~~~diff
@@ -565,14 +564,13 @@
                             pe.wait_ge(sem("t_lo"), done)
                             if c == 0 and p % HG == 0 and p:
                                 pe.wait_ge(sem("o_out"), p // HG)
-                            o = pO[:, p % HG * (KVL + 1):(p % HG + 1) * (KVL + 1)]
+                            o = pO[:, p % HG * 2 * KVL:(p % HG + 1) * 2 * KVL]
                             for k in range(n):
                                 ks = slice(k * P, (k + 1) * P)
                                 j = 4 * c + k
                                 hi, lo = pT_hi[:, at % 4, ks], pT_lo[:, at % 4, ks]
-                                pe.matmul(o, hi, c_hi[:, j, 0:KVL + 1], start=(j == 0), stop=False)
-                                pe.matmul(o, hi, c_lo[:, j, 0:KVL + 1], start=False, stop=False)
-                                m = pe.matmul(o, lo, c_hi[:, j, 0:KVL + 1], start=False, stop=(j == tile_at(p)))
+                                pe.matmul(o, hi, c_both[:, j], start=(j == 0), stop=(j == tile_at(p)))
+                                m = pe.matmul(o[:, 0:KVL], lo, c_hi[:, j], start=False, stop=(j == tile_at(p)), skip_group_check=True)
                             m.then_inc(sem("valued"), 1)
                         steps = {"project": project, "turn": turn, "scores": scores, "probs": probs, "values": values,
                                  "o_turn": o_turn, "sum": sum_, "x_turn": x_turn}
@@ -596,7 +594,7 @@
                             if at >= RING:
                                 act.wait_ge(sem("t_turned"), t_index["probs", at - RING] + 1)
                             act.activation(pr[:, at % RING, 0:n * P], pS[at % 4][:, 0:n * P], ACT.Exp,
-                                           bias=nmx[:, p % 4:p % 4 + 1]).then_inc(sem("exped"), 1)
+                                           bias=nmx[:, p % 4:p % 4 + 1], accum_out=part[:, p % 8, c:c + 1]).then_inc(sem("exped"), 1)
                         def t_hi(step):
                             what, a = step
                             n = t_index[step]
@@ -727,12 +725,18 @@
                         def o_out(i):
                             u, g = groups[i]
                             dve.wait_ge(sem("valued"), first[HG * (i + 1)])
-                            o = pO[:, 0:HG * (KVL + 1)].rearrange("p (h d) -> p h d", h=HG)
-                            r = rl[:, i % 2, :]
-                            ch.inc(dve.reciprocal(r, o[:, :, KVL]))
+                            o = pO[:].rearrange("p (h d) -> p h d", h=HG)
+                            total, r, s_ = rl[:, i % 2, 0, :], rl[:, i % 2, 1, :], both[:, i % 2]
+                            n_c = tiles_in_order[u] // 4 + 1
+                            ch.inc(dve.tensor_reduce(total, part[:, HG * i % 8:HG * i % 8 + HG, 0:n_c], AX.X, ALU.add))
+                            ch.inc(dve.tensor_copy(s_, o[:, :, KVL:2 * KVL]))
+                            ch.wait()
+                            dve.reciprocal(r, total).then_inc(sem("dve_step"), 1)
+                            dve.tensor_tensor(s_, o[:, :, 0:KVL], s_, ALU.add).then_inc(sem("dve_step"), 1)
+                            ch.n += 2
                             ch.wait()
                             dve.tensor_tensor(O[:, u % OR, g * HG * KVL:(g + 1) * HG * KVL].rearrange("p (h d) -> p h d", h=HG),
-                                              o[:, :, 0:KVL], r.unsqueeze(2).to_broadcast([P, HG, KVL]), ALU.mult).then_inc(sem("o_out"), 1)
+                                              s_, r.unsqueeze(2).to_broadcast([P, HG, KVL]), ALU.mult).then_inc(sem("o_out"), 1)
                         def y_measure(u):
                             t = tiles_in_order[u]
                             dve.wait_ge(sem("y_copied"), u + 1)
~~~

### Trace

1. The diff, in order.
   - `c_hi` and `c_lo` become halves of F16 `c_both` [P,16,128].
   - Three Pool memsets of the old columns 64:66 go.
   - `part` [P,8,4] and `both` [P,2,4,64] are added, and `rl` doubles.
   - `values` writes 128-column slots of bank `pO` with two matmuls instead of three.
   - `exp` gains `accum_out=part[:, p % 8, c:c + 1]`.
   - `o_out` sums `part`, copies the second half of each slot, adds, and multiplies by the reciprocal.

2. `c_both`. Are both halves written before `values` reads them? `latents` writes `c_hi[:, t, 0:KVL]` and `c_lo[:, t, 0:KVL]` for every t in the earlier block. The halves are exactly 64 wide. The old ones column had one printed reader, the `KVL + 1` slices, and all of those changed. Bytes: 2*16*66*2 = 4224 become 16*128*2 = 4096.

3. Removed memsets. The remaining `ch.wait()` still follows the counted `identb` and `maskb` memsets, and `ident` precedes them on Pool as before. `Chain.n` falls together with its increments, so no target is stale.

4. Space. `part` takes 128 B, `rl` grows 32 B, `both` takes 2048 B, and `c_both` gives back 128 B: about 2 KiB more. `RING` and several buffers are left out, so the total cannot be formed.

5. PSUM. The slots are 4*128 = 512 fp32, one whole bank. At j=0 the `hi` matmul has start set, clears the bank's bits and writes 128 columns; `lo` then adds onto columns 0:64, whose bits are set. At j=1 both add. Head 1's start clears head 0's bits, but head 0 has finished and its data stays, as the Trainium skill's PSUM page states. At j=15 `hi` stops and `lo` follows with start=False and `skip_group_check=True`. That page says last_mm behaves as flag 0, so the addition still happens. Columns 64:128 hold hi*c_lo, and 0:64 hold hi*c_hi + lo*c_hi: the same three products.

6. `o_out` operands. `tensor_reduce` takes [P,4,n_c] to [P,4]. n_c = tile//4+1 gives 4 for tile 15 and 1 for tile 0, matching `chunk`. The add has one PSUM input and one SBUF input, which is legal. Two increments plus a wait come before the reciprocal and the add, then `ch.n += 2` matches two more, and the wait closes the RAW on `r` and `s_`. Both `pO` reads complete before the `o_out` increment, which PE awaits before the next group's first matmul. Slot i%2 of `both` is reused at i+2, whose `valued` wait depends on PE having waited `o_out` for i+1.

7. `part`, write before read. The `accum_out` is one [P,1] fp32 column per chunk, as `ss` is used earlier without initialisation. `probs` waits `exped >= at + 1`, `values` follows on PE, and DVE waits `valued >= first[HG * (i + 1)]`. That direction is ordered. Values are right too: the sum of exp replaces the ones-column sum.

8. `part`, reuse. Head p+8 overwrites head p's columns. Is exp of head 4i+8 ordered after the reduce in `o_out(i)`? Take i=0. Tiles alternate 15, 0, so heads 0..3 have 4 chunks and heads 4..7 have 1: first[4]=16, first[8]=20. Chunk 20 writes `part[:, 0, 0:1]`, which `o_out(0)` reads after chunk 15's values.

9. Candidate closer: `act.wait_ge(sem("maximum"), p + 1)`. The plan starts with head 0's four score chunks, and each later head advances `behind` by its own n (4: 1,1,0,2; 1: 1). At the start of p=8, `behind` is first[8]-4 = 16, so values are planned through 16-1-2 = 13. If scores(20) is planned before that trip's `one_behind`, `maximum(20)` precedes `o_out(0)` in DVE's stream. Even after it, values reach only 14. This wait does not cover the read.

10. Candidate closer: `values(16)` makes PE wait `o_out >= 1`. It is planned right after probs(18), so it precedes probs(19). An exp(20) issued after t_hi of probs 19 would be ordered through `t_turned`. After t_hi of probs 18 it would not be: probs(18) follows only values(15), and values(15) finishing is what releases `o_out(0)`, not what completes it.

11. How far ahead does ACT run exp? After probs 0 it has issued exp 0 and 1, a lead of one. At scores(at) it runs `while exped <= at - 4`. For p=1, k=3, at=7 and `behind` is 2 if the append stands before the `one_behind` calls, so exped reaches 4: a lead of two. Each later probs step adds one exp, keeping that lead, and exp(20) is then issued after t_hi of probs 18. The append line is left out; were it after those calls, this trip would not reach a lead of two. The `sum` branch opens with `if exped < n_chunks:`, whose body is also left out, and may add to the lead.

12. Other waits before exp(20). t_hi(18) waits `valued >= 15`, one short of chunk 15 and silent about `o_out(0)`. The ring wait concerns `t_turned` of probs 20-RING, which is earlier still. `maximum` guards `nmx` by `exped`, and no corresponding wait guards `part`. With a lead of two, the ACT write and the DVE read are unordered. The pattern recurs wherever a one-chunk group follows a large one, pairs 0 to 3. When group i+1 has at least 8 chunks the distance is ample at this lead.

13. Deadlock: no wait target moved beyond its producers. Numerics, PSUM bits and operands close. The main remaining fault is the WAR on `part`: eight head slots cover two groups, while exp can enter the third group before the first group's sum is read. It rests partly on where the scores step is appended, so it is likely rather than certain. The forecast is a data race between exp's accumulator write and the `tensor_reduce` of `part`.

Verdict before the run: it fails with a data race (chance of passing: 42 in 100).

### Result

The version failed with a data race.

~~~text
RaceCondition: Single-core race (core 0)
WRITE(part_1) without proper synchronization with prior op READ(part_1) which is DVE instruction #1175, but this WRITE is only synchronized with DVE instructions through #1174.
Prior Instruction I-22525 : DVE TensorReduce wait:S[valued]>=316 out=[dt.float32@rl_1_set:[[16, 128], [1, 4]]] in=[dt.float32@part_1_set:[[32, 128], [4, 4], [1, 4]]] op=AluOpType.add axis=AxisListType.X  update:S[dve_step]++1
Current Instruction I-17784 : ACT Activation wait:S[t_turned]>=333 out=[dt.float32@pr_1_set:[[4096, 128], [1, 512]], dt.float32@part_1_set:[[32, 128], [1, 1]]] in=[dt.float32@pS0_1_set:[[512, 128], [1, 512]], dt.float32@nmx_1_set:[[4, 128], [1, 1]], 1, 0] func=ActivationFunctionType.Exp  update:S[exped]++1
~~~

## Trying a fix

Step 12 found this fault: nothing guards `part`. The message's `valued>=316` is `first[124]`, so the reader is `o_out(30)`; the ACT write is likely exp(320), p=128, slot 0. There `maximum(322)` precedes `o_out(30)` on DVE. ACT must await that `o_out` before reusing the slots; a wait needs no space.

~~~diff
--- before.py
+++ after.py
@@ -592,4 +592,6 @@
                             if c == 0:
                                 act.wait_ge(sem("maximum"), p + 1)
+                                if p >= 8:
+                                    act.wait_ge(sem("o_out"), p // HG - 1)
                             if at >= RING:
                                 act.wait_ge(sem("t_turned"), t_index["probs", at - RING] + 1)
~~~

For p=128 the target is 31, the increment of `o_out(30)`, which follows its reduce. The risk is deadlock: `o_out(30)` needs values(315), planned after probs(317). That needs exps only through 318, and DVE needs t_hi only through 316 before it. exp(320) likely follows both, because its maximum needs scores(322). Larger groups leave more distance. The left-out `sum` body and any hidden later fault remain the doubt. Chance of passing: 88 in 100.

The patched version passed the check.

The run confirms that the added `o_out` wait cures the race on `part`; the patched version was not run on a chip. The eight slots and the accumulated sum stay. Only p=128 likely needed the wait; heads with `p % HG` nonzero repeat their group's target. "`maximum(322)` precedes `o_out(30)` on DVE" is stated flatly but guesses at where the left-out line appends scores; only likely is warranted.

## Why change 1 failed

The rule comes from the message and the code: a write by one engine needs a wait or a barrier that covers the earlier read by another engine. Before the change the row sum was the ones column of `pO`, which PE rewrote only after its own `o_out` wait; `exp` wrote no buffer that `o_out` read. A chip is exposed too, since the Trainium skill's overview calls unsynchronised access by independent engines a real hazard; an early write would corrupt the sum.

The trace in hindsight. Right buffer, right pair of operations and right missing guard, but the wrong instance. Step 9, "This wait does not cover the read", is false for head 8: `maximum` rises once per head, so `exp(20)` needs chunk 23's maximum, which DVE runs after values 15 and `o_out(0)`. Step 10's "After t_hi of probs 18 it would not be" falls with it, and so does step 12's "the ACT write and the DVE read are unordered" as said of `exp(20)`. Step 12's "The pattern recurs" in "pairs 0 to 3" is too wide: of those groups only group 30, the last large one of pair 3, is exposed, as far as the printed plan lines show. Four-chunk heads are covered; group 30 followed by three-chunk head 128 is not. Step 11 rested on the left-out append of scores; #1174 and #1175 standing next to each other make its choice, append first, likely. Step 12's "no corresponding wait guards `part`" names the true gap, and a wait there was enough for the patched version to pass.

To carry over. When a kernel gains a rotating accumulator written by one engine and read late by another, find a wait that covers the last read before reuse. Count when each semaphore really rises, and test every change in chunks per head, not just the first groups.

+===+

Taking the records above, retype every line from the one with "12. Other waits" down to the one with "RaceCondition: Single-core race (core 0)", exactly and with nothing else.

= RESULT FOR THIS TASK =
12. Other waits before exp(20). t_hi(18) waits `valued >= 15`, one short of chunk 15 and silent about `o_out(0)`. The ring wait concerns `t_turned` of probs 20-RING, which is earlier still. `maximum` guards `nmx` by `exped`, and no corresponding wait guards `part`. With a lead of two, the ACT write and the DVE read are unordered. The pattern recurs wherever a one-chunk group follows a large one, pairs 0 to 3. When group i+1 has at least 8 chunks the distance is ample at this lead.

13. Deadlock: no wait target moved beyond its producers. Numerics, PSUM bits and operands close. The main remaining fault is the WAR on `part`: eight head slots cover two groups, while exp can enter the third group before the first group's sum is read. It rests partly on where the scores step is appended, so it is likely rather than certain. The forecast is a data race between exp's accumulator write and the `tensor_reduce` of `part`.

Verdict before the run: it fails with a data race (chance of passing: 42 in 100).

### Result

The version failed with a data race.

~~~text
RaceCondition: Single-core race (core 0)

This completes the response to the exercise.